L’entraînement en vol commence en place arrière d’un Rafale piloté par le Solo Display opérationnel, soit dans le cas de Marty, son collègue instructeur Benoit « Tao » Planche, pilote RSD pendant trois années de suite. Il s’agit de découvrir en « conditions réelles » les contraintes d’une présentation lors d’un meeting, l’ambiance d’une manifestation aérienne, les repères pour positionner sa démonstration et bien visualiser l’axe de présentation, etc.
Puis « Marty » a eu droit à deux vols au sein de la Patrouille de France et cinq vols au sein de l’EVAA, pour poursuivre l’apprentissage du « métier » de pilote de présentation, bien différent de celui d’un pilote de chasse. La formation se poursuit par un « stage centrifugeuse » à Brétigny-sur-Orge, qui compte l’une des centrifugeuses les plus sophistiquées au monde. Il reste encore le passage devant un psychologue, pour déterminer l’état d’esprit et la motivation du pilote.
Arrive alors l’entraînement en vol aux commandes d’un Rafale. Le cursus est progressif avec au départ trois vols d’entraînement à la voltige à partir d’une hauteur de 5.000 ft, pour passer en revue les figures utilisables par la suite pour le « ruban » de la démonstration. Les entraînements suivants ont été faits à 2.000 ft, avec « Tao » au sol, placé au « point central » de l’axe de présentation, radio en main pour faire passer en revue 3 ou 4 séquences de figures enchaînées, à raison de 20 mn de vol à chaque fois avant un débriefing au sol.
Puis, ce sera la même chose à 1.000 ft, histoire de se rapprocher progressivement du sol… Puis à 500 ft/sol avec cette fois la version définitive du « ruban », soit l’enchaînement « concocté » par le pilote, chaque démonstrateur mettant sa « touche », avec le passage lent au milieu de la présentation par exemple, permettant une départ de démonstration à grande vitesse, l’énergie permettant une série de figures dans le plan vertical, puis le passage lent avant de réaccélérer pour la fin du programme, histoire de donner du rythme.
L’entraînement comprend également par des séances de simulateurs, avec le passage en revue de plusieurs pannes, de plus en plus critiques, comme la panne des… deux réacteurs M-88 alors que l’avion a le « nez bas ». Une fois « validé », le ruban ne changera pas de toute la saison.

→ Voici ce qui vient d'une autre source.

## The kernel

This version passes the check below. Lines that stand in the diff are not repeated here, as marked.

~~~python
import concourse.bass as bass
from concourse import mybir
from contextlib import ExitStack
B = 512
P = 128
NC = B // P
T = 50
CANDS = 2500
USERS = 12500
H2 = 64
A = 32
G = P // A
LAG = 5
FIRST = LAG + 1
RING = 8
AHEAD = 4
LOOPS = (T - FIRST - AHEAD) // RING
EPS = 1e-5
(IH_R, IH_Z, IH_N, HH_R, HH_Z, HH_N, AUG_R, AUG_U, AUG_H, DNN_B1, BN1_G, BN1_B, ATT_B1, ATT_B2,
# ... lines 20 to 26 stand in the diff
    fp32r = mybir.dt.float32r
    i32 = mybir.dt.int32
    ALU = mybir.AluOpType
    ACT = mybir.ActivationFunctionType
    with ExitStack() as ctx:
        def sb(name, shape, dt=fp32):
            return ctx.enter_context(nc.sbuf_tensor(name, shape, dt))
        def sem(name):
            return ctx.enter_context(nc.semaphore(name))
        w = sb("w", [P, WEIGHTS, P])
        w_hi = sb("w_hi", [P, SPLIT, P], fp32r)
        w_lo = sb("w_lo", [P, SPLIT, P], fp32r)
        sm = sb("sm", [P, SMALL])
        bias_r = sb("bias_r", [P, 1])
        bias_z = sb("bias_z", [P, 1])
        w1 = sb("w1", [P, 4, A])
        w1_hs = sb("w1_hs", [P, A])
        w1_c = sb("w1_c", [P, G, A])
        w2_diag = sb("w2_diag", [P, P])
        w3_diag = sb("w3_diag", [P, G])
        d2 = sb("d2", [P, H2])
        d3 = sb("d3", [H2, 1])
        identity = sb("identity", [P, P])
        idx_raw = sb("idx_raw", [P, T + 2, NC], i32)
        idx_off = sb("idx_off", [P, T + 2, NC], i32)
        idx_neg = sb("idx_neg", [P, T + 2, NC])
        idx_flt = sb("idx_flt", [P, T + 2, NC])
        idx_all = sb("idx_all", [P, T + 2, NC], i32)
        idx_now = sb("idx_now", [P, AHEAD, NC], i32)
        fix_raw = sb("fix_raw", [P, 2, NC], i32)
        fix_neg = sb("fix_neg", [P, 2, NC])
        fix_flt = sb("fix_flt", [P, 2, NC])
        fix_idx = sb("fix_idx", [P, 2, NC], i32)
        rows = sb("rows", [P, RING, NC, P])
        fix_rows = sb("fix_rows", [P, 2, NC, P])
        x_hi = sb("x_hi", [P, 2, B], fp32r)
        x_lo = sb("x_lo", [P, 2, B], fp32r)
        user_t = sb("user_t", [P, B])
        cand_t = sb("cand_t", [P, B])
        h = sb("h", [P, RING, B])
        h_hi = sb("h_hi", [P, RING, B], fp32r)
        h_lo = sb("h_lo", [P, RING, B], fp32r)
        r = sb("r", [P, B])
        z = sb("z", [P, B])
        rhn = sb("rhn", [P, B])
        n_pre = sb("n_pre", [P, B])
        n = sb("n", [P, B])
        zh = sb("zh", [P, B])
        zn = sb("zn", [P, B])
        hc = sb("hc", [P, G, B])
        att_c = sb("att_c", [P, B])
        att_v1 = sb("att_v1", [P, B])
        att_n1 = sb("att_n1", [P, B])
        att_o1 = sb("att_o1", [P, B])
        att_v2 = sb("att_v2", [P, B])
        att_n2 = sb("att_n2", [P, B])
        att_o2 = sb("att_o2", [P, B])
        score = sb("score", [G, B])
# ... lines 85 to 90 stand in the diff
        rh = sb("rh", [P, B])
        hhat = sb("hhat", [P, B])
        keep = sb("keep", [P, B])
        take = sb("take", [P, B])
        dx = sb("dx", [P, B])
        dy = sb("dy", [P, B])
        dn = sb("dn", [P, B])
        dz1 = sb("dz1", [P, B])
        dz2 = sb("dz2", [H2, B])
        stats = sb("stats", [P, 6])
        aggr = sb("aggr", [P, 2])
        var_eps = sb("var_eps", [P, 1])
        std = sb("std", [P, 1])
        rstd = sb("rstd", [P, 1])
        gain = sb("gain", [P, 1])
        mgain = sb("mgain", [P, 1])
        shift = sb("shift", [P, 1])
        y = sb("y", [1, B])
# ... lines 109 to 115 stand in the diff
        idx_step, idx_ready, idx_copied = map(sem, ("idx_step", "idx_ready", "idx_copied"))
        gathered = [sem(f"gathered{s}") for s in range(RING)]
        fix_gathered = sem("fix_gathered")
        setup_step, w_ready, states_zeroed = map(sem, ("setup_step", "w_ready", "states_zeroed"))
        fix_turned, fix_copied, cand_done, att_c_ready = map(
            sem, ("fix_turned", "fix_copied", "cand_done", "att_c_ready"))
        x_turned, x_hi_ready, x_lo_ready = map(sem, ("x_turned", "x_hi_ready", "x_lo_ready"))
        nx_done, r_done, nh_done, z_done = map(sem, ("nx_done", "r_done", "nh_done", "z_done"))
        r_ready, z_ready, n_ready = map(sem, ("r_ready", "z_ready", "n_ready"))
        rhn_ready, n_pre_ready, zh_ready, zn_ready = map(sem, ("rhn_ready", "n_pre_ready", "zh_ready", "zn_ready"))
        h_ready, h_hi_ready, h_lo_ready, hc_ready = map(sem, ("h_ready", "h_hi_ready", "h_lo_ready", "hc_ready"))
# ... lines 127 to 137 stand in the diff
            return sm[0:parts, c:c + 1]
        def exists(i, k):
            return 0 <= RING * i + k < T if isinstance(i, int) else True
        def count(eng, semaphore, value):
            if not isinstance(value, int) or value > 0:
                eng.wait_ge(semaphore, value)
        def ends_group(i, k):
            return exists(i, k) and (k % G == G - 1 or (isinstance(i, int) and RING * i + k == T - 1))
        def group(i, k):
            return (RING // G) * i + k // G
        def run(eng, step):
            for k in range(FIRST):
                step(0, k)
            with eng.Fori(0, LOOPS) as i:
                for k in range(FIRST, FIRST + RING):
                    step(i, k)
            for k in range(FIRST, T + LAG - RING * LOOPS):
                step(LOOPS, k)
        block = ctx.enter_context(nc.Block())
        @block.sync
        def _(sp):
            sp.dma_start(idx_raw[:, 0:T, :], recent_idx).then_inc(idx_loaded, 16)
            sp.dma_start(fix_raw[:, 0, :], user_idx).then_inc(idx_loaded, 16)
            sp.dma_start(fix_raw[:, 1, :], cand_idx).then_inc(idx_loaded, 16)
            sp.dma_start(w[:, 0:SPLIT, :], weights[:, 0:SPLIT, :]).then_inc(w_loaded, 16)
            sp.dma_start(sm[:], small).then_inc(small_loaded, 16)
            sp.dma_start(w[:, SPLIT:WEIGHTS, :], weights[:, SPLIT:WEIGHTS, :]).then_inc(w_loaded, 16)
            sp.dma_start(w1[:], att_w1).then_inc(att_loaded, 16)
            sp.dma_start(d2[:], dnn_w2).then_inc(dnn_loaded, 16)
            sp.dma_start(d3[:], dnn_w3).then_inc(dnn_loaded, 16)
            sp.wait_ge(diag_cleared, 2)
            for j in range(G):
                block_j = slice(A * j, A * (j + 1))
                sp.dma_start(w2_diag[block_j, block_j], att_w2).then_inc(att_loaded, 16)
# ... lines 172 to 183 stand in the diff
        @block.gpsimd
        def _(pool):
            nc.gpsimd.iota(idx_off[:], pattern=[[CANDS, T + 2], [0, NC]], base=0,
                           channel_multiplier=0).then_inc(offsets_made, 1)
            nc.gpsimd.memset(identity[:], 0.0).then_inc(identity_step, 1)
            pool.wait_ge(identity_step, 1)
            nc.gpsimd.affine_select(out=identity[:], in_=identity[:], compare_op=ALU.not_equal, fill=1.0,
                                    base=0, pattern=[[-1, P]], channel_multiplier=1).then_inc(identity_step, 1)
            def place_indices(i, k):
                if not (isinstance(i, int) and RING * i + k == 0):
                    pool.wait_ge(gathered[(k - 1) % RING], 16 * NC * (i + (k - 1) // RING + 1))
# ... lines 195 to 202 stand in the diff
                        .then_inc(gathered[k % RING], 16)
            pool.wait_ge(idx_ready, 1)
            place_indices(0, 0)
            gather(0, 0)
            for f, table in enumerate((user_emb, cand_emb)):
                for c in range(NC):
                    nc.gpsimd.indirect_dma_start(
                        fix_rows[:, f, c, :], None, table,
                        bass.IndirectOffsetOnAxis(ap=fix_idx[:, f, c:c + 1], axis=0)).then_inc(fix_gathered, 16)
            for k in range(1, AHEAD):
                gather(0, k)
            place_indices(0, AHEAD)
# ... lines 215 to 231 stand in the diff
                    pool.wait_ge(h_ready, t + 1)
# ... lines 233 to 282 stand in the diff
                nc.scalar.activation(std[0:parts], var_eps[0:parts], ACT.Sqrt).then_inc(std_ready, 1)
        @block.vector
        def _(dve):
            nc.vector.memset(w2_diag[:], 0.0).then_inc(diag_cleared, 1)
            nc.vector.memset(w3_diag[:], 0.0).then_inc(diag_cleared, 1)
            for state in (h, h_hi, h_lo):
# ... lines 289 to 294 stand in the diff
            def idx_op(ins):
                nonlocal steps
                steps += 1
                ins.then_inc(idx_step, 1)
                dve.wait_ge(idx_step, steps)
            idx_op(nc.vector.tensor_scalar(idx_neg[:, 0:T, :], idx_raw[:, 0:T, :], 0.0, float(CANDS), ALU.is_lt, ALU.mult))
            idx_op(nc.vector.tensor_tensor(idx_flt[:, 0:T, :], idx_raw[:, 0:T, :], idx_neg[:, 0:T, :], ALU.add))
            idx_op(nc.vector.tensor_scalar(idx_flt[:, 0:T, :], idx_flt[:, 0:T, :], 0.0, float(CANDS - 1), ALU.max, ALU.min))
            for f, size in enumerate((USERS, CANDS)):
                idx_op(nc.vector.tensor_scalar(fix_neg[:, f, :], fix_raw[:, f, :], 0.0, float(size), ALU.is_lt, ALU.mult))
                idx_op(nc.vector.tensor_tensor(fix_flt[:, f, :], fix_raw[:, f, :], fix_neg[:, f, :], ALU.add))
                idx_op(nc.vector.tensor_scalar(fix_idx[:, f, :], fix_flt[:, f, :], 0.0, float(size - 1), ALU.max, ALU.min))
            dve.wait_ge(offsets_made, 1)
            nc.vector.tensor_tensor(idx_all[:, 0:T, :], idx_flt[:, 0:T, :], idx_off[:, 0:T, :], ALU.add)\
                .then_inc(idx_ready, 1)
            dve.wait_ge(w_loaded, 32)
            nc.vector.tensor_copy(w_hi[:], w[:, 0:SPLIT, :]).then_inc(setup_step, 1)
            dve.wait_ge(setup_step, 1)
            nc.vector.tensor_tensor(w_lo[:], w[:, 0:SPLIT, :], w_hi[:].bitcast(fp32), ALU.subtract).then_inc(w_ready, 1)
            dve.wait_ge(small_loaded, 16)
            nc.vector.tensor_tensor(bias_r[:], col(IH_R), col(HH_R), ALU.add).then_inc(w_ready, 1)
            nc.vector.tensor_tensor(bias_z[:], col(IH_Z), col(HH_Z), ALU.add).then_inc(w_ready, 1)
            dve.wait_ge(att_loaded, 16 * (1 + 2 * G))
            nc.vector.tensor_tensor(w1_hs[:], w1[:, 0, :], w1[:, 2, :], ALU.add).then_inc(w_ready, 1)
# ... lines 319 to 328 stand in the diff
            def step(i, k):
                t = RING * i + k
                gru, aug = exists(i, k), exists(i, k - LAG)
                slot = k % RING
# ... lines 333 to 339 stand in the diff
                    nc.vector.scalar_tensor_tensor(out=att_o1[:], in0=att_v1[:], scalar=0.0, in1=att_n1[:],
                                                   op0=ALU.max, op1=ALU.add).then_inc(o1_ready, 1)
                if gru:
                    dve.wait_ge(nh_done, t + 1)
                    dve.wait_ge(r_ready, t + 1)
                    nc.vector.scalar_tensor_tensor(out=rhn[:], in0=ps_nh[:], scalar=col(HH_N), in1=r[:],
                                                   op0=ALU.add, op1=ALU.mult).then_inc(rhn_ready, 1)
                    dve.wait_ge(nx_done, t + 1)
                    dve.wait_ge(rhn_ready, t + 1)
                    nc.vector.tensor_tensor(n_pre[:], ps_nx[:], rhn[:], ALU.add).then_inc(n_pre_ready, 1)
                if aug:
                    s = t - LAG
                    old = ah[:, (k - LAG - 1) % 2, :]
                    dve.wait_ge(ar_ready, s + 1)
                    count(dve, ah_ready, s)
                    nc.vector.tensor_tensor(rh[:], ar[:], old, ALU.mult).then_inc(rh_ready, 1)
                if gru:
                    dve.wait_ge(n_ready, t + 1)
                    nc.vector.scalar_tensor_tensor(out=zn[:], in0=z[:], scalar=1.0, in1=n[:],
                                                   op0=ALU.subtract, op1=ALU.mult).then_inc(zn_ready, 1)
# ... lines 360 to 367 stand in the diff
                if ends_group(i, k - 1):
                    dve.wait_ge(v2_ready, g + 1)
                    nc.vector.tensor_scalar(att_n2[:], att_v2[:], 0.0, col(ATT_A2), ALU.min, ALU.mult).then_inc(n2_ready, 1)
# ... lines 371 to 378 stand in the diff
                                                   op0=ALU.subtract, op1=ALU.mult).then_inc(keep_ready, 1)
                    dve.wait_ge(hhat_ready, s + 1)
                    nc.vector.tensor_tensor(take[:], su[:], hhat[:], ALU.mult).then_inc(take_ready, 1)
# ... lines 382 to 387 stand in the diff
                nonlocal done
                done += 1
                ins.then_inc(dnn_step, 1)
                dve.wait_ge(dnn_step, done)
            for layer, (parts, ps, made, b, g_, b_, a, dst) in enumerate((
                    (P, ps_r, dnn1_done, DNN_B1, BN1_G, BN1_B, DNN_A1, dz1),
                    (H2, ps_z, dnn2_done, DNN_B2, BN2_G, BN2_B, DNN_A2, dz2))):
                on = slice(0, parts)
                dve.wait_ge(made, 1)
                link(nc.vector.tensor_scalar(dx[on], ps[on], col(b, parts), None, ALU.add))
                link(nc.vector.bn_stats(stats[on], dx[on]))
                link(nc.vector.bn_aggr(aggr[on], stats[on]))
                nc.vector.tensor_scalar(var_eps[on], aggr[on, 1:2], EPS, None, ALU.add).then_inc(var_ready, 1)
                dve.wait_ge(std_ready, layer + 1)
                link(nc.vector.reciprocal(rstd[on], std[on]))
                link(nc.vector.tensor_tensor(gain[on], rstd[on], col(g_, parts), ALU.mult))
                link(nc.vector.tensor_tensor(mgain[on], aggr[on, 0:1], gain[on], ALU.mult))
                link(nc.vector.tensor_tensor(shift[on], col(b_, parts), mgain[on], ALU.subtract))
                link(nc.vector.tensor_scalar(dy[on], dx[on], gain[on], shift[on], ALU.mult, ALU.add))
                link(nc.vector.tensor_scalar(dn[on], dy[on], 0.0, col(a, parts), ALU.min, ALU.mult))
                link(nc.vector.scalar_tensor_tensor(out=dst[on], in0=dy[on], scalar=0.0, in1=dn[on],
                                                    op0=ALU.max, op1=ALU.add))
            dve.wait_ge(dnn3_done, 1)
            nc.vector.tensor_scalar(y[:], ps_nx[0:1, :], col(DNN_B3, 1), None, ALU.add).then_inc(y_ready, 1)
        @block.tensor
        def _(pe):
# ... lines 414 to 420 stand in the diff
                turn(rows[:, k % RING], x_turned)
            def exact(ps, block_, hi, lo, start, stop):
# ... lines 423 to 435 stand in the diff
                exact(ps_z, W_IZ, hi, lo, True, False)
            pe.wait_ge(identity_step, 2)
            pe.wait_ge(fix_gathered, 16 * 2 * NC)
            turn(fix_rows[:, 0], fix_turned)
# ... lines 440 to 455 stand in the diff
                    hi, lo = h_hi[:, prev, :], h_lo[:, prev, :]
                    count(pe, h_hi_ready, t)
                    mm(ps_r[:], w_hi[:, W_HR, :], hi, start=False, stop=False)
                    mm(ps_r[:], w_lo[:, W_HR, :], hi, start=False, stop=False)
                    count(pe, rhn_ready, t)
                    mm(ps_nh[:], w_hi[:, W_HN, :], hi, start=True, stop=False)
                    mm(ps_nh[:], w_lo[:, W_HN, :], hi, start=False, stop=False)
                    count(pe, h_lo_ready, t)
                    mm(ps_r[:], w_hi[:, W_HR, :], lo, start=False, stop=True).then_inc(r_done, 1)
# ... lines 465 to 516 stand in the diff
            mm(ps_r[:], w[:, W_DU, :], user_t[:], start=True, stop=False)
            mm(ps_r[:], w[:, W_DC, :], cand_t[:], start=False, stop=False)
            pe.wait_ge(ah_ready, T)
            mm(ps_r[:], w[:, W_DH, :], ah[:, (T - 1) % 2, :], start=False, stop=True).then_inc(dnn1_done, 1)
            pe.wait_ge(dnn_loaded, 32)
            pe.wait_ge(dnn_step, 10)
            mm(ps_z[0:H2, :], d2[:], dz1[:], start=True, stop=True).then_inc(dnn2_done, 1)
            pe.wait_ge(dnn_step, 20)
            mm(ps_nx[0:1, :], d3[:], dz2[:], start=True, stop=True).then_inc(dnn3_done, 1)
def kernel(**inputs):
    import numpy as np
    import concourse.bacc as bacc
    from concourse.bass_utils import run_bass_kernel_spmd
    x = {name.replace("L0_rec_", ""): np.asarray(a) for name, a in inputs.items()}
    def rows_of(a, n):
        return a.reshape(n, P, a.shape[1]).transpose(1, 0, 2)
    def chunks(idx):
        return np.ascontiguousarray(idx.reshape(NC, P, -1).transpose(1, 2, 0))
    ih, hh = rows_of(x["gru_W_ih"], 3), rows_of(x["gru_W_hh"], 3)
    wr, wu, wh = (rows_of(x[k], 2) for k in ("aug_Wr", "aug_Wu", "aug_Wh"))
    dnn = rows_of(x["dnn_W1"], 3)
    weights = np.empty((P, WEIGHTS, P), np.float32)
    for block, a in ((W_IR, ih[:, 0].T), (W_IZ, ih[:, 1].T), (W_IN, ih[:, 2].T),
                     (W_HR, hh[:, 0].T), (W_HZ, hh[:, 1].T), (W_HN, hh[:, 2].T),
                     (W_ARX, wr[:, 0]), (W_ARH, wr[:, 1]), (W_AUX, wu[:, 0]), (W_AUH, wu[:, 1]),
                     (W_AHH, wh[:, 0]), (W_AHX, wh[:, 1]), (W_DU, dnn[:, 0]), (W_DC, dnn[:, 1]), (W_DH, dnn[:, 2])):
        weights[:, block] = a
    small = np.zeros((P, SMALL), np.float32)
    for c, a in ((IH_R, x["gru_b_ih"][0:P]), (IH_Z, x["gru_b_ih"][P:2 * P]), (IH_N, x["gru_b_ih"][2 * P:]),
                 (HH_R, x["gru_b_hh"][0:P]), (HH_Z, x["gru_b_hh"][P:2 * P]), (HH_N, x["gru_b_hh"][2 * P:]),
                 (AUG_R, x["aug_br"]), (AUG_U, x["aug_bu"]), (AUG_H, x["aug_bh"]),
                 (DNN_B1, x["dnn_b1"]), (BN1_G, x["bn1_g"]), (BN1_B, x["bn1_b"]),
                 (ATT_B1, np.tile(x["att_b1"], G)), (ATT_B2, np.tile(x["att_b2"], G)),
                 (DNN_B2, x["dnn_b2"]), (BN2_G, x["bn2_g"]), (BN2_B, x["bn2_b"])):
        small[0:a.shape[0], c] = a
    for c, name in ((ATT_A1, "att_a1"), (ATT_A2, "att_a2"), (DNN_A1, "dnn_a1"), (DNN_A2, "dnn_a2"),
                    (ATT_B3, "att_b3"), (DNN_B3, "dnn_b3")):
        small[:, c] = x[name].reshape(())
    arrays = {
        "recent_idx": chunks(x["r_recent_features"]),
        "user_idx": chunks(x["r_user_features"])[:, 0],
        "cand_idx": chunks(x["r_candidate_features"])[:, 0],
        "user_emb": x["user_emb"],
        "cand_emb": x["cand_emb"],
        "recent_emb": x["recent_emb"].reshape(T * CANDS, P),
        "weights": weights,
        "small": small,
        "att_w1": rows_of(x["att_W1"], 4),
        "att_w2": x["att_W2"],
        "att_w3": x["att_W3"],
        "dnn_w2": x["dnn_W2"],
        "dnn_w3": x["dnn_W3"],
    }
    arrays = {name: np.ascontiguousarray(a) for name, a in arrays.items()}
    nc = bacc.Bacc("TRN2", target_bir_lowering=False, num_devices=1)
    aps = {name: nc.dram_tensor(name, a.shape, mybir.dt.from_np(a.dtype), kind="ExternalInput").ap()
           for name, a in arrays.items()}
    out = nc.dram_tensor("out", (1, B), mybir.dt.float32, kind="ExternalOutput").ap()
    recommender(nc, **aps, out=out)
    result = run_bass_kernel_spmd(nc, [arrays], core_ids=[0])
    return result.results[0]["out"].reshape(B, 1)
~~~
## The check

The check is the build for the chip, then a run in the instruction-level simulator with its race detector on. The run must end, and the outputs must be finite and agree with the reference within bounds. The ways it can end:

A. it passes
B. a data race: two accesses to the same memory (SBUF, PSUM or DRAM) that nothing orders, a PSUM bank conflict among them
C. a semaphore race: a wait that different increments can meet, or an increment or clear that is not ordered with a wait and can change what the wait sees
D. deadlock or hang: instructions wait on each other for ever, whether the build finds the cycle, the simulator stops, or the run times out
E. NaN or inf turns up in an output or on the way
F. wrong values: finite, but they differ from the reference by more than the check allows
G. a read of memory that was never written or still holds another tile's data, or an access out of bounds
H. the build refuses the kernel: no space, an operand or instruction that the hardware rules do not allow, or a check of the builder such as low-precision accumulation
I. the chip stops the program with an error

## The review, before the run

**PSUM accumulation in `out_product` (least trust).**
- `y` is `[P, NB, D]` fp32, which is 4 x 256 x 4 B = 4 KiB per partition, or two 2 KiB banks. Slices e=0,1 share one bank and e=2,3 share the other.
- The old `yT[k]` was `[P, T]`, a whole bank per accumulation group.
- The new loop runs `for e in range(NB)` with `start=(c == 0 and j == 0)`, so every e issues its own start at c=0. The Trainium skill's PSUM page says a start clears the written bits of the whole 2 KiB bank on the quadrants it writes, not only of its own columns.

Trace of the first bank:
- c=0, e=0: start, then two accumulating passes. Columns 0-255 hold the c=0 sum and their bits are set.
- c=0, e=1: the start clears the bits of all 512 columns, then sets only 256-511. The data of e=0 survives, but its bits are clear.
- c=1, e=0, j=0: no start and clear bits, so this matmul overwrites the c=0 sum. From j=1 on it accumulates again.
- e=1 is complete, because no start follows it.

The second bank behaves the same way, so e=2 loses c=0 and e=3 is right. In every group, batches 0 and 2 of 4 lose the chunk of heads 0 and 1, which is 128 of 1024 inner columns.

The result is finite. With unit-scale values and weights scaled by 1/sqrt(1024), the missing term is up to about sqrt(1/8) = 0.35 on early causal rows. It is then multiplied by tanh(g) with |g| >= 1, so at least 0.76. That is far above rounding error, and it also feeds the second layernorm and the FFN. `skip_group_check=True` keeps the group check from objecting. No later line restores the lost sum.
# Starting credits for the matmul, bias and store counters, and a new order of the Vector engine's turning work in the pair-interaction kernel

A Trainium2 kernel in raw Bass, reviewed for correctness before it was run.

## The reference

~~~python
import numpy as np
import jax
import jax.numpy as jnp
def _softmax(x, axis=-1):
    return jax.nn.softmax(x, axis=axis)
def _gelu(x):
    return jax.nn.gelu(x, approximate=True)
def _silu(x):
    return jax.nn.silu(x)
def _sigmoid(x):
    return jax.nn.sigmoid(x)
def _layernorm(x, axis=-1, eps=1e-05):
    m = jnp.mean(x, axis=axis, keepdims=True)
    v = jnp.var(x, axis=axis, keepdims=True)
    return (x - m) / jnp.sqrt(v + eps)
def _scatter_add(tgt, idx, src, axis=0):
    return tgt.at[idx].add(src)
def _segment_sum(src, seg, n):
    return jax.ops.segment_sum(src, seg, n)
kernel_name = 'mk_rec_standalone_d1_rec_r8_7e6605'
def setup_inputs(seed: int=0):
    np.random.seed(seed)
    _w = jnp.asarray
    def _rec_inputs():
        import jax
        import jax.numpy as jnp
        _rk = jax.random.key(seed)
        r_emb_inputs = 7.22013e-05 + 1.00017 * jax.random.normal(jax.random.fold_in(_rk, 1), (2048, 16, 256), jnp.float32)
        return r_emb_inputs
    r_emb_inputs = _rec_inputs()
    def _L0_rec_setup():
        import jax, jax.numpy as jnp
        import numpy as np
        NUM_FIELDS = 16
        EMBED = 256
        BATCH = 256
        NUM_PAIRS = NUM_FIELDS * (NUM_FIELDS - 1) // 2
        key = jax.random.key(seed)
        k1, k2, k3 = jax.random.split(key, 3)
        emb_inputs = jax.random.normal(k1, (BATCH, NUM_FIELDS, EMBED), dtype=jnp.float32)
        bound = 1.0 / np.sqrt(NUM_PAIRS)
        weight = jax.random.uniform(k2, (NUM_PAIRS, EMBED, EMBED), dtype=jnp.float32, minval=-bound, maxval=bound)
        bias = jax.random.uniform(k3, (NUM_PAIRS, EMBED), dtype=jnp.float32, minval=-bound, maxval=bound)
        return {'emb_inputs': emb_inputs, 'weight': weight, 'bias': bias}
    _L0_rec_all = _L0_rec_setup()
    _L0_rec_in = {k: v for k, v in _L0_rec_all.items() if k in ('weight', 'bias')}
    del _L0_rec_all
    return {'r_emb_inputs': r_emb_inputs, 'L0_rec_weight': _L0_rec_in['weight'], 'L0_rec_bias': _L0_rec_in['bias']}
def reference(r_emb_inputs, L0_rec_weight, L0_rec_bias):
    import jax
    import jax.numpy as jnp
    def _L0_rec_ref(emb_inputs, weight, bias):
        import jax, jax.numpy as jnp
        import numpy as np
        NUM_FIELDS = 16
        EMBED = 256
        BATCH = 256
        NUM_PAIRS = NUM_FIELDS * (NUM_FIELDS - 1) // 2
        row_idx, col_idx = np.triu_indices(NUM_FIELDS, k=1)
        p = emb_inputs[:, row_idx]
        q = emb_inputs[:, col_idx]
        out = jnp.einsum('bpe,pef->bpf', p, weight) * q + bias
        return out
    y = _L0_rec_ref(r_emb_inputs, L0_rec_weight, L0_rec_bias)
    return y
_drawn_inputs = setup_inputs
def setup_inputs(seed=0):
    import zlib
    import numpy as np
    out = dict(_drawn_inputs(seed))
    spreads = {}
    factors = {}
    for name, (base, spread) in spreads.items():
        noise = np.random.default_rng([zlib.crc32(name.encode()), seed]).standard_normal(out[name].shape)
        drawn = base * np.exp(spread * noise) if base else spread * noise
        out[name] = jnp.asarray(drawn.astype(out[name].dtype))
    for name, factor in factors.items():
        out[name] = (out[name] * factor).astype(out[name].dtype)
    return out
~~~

Deux versions existent, « beau temps » (avec au moins 3.500 à 4.000 ft de plafond pour passer toutes les figures dans le plan vertical) et « mauvais temps » (sous 2.000 ft de plafond, imposant une adaptation de la série). Mais chaque année, le « ruban » sera nouveau, histoire de ne pas tomber dans la routine.
Pour un pilote-instructeur Rafale à Saint-Dizier, le Solo Display, c’est… en plus du travail habituel avec une « semaine » commençant le jeudi par la préparation du meeting à venir, voire des suivants. Le vendredi sera utilisé pour se mettre en place, sur le terrain du meeting ou la base aérienne la plus proche – Orléans-Bricy dans le cas du meeting de Cerny/La Ferté-Alais. Il y aura alors un vol de reconnaissance de la plate-forme puis un vol d’entraînement.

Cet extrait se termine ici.